The container, it is lightweight. In the end it does not matter what technology is used.

If I go with GlusterFS share storage over the 2 node and NAS, and have NAS run a minimal docker swarm manager node. Is this better setup than Proxmox HA? All my services are docker anyway
What if your NAS goes down?

Side note, I ruled out ceph due to its high requirement on dedicated network and what I think might be excessive writes to consumer SSD.
Then you should also rule out ZFS due to the same high requirement on storage. Just search the forums for consumer SSD problems ... it's full of them.
 
Thanks for quick reply and suggestion

What if your NAS goes down?
To be frank, I only started looking at GlusterFS, with docker swarm I learned that 3 manager node must be on separate host to be real HA.

So I was hoping to have the PVE manager nodes double as worker node or create separate worker nodes (3+2) on corresponding PVE node.

I was under assumption that GlusterFS can have similar setup, but I might be wrong, not sure if they have quorum on volume level or node level, still researching.


Just search the forums for consumer SSD problems ... it's full of them.
I agree with your point, but reality is enterprise SATA/SAS SSDs are easy to get 2nd hand at good price, not NVME ones. That's the fist thing I had to get my head around. I do have quite a few of them @ 10DWPD, there's no way a home lab will ever saturate that.


The reality is I have a few spare 1TB Samsung 980 NVME sitting around, they are only 600TBW on paper, or 0.3DPWD. Ceph would likely chew through them very quick. And I think ceph 3 node must all have same storage. And I don't have 10GBe.

Too many box to tick with ceph. I'm hoping GlusterFS is less demanding
 
Can't get my head around your suggestions. With your available HW & NW, & your aim to have "HA via Replication", don't use shared storage at all. Just keep it local on both nodes, no ZFS no CEPH & your good to go.
 
Can't get my head around your suggestions. With your available HW & NW, & your aim to have "HA via Replication", don't use shared storage at all. Just keep it local on both nodes, no ZFS no CEPH & your good to go.
Unless I'm mistaken, HA via Replication requires local ZFS storage.

https://pve.proxmox.com/wiki/Storage_Replication

I would recommend, if this is something that the OP really wants, then they should keep an eye on the secondary market for few enterprise level SSD drives. That's what I did.
 
With your available HW & NW, & your aim to have "HA via Replication"
Based on my current understanding. Ceph mandate 10GBE and same storage on all 3 nodes, and preferably similar compute power on 3 nodes, basically 3 full size node with enterprise SSD.

My aim is to have primary node + stand by node for services, some minimal investment to make key service HA, and a dedicated 321 backup solution which synology covers.

So its either replication with interval on big + medium + Q/tiny node, or Ceph on big + big + big node.
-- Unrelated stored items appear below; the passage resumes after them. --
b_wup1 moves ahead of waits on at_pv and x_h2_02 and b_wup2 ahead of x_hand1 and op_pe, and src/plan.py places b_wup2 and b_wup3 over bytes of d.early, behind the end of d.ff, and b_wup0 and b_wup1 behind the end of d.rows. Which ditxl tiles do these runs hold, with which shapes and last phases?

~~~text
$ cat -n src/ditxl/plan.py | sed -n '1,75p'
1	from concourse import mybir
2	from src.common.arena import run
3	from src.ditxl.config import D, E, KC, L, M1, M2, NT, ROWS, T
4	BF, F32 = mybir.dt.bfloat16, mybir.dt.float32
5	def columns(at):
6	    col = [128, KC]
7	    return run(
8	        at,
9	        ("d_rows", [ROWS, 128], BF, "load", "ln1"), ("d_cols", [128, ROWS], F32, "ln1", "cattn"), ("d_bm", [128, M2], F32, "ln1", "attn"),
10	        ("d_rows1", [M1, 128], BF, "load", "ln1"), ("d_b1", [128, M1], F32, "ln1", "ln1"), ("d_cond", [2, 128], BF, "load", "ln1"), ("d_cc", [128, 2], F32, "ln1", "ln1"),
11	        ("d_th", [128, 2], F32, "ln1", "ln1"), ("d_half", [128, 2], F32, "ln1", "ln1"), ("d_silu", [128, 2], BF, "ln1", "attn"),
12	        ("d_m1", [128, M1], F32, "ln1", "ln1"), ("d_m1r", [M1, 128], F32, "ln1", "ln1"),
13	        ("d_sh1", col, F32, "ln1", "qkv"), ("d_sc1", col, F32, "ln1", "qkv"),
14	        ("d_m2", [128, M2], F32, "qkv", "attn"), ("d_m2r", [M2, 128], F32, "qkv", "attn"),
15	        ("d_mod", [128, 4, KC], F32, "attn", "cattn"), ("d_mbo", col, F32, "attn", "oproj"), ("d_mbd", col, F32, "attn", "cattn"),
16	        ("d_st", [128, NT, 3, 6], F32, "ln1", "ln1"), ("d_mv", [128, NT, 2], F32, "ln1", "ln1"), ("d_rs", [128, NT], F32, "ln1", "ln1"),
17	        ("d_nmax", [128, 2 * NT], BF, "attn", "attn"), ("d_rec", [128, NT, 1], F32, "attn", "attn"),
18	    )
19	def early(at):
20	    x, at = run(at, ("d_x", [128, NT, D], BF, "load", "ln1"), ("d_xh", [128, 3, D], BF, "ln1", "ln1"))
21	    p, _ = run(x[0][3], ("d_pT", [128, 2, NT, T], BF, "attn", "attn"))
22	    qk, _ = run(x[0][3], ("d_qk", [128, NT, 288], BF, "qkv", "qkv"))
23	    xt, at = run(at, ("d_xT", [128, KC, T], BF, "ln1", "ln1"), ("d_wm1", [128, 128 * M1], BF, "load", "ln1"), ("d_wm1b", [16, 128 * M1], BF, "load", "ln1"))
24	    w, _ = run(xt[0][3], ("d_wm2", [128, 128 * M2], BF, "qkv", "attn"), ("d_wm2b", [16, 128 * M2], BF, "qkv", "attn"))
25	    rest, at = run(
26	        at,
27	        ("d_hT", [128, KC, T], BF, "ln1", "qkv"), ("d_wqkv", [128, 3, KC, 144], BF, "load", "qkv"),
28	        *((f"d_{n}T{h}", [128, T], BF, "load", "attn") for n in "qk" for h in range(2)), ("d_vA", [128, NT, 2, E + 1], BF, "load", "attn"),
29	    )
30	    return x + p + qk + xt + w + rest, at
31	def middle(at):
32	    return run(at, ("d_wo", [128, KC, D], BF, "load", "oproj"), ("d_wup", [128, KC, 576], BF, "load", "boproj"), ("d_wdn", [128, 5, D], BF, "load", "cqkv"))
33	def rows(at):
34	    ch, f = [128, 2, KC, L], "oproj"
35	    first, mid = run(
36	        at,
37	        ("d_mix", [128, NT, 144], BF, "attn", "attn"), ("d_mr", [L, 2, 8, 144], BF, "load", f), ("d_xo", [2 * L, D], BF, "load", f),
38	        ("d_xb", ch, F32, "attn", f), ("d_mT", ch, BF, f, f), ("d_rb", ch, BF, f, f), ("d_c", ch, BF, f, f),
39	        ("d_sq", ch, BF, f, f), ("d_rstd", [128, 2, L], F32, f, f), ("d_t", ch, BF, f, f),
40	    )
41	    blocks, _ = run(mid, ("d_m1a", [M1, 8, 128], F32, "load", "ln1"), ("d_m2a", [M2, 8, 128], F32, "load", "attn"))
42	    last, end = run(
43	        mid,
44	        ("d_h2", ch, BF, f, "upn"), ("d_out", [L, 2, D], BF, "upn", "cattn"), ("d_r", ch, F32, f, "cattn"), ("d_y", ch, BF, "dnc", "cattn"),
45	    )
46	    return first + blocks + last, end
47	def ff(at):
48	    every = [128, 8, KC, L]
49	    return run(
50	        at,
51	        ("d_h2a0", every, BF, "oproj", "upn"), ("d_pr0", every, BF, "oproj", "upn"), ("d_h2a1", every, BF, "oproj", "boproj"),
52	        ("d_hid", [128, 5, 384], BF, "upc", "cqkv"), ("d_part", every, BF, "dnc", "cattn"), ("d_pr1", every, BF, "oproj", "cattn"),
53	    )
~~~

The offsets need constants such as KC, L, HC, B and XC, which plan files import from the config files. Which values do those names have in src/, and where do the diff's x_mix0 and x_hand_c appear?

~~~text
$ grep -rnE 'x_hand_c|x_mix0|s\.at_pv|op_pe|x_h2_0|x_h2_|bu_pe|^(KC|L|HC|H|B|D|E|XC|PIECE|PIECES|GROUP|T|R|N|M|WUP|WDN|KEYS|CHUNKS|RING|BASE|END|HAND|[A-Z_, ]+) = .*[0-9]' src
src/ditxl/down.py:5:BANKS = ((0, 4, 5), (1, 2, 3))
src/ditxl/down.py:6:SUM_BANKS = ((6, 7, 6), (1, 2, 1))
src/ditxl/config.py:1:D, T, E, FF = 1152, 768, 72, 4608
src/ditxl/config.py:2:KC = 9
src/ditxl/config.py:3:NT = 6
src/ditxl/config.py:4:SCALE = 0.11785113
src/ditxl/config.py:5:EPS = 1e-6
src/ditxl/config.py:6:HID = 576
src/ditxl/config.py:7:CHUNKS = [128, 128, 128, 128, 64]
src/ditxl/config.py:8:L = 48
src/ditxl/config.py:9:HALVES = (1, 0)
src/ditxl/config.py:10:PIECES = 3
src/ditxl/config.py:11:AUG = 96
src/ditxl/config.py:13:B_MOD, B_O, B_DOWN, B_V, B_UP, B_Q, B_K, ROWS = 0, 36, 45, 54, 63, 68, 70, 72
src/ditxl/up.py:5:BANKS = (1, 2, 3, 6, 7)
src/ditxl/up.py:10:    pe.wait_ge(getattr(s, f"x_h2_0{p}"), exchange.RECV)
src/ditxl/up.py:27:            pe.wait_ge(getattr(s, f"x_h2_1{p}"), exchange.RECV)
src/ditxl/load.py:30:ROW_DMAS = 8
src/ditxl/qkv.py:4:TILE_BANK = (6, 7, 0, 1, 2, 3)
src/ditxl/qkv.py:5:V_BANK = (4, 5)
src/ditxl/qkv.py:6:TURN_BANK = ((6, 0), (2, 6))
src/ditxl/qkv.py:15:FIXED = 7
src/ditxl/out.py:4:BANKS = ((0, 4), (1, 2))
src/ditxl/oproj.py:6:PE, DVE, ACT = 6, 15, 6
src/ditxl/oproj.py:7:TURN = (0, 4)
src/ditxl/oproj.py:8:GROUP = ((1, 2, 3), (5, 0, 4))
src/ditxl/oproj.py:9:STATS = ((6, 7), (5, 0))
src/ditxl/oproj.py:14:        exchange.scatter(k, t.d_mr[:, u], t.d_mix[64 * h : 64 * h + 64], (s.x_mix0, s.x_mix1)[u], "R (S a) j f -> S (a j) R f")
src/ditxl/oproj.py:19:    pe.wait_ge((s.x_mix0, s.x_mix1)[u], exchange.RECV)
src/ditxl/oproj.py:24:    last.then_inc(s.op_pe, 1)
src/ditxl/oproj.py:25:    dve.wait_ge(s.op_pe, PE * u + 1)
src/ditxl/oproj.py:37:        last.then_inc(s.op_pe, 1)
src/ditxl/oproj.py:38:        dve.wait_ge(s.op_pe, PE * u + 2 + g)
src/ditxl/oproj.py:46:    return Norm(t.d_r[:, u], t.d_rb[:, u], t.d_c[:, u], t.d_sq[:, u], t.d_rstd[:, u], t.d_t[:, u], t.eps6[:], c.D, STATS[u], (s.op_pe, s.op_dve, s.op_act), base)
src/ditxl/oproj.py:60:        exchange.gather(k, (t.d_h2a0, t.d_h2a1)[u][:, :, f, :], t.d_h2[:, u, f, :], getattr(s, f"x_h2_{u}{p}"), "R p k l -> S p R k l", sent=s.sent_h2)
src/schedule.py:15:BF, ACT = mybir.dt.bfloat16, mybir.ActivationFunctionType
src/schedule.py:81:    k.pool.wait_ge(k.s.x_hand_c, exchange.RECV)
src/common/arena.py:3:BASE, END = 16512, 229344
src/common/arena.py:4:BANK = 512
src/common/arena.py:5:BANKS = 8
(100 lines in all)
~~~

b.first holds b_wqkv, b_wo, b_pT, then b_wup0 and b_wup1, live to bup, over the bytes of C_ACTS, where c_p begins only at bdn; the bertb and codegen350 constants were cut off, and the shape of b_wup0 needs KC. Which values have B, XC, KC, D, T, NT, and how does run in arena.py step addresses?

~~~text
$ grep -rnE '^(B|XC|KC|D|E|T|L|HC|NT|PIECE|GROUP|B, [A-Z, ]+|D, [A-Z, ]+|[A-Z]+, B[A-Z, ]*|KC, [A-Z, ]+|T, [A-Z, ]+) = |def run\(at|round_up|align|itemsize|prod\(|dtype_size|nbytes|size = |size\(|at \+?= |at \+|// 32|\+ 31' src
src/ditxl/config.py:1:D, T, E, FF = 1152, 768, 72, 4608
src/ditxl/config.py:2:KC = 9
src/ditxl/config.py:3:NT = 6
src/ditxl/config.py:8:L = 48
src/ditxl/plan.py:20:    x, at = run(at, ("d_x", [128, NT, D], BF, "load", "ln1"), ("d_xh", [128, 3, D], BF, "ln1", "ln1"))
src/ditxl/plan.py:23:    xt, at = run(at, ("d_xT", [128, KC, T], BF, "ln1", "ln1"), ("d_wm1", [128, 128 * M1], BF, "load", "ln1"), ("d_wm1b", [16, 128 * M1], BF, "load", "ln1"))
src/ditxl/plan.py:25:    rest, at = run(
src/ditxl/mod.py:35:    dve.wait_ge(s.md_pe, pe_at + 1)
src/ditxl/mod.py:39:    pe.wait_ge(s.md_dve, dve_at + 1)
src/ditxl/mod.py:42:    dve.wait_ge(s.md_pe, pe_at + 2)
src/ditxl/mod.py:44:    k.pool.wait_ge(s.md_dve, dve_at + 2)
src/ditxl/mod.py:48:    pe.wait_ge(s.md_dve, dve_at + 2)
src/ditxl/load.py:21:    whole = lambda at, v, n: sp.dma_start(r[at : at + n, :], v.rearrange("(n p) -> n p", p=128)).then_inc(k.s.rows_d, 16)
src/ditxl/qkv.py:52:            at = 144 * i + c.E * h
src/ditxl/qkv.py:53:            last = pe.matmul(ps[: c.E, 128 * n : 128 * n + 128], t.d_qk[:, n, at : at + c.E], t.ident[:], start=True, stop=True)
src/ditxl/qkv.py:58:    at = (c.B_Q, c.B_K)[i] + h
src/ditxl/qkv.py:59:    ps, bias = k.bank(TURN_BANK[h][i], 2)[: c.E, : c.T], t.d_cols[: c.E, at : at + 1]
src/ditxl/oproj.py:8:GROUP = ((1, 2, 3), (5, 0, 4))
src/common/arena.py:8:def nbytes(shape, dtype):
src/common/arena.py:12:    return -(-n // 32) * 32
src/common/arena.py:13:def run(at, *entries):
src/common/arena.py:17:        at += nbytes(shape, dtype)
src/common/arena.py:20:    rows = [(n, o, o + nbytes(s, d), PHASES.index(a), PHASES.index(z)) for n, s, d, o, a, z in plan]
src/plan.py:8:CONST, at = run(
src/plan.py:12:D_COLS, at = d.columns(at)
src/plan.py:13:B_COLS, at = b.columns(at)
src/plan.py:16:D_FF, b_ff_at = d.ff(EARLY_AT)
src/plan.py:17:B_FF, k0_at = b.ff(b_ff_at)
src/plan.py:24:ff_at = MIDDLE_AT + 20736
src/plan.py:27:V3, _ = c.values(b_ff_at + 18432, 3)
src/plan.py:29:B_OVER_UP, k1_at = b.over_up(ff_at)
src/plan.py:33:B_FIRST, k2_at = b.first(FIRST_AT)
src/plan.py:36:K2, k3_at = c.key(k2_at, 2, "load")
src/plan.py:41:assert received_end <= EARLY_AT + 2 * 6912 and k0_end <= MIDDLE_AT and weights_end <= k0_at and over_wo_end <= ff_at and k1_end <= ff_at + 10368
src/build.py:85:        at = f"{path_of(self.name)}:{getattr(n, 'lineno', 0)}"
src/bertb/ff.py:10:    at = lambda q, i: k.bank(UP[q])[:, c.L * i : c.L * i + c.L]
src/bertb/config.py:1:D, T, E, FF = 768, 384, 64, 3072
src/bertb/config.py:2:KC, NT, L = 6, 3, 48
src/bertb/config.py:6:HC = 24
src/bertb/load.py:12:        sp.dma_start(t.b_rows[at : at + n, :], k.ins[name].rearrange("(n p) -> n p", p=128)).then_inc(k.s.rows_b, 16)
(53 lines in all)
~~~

Leaving "HA via Replication" as my only choice based on HW

please don't use glusterfs, it'is a dead project, redhat have abandonned it and it's will be EOL at the end of 2024.

Thanks for the info, its really important for me. I was thinking Swarm + Glusterfs, one is dead, one is dying...


Sounds like either K3S + long horn, or PVE replication HA with time gap, or very HW demanding Ceph.

It's a simple choice now, I was putting off Kubernetes as overkill but it actually now make sense in my asymmetrical HW nodes.